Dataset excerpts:
Content starts
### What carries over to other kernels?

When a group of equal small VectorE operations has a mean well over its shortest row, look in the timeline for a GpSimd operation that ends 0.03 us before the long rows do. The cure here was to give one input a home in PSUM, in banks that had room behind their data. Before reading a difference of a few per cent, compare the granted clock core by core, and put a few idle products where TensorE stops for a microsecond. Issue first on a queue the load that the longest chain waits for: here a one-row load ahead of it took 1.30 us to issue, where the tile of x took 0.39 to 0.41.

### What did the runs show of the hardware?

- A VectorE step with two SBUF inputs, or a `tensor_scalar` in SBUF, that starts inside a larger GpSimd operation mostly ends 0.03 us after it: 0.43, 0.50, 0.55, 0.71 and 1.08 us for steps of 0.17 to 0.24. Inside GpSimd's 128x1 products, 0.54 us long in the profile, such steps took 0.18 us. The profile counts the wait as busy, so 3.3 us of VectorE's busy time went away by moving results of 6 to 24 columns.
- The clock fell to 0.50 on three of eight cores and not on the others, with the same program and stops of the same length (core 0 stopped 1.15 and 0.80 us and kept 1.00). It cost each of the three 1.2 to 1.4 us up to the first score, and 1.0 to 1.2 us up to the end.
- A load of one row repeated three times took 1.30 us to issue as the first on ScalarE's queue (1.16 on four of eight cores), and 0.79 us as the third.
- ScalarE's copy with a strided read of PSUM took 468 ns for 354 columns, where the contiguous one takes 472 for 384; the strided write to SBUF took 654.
Content ends
*Task details:* Set down only the line containing "### What did the runs show of the hardware?" and the lines after it through the end, exactly as they appear above.

*Solution for this exercise:*
### What did the runs show of the hardware?

- A VectorE step with two SBUF inputs, or a `tensor_scalar` in SBUF, that starts inside a larger GpSimd operation mostly ends 0.03 us after it: 0.43, 0.50, 0.55, 0.71 and 1.08 us for steps of 0.17 to 0.24. Inside GpSimd's 128x1 products, 0.54 us long in the profile, such steps took 0.18 us. The profile counts the wait as busy, so 3.3 us of VectorE's busy time went away by moving results of 6 to 24 columns.
- The clock fell to 0.50 on three of eight cores and not on the others, with the same program and stops of the same length (core 0 stopped 1.15 and 0.80 us and kept 1.00). It cost each of the three 1.2 to 1.4 us up to the first score, and 1.0 to 1.2 us up to the end.
- A load of one row repeated three times took 1.30 us to issue as the first on ScalarE's queue (1.16 on four of eight cores), and 0.79 us as the third.
- ScalarE's copy with a strided read of PSUM took 468 ns for 354 columns, where the contiguous one takes 472 for 384; the strided write to SBUF took 654.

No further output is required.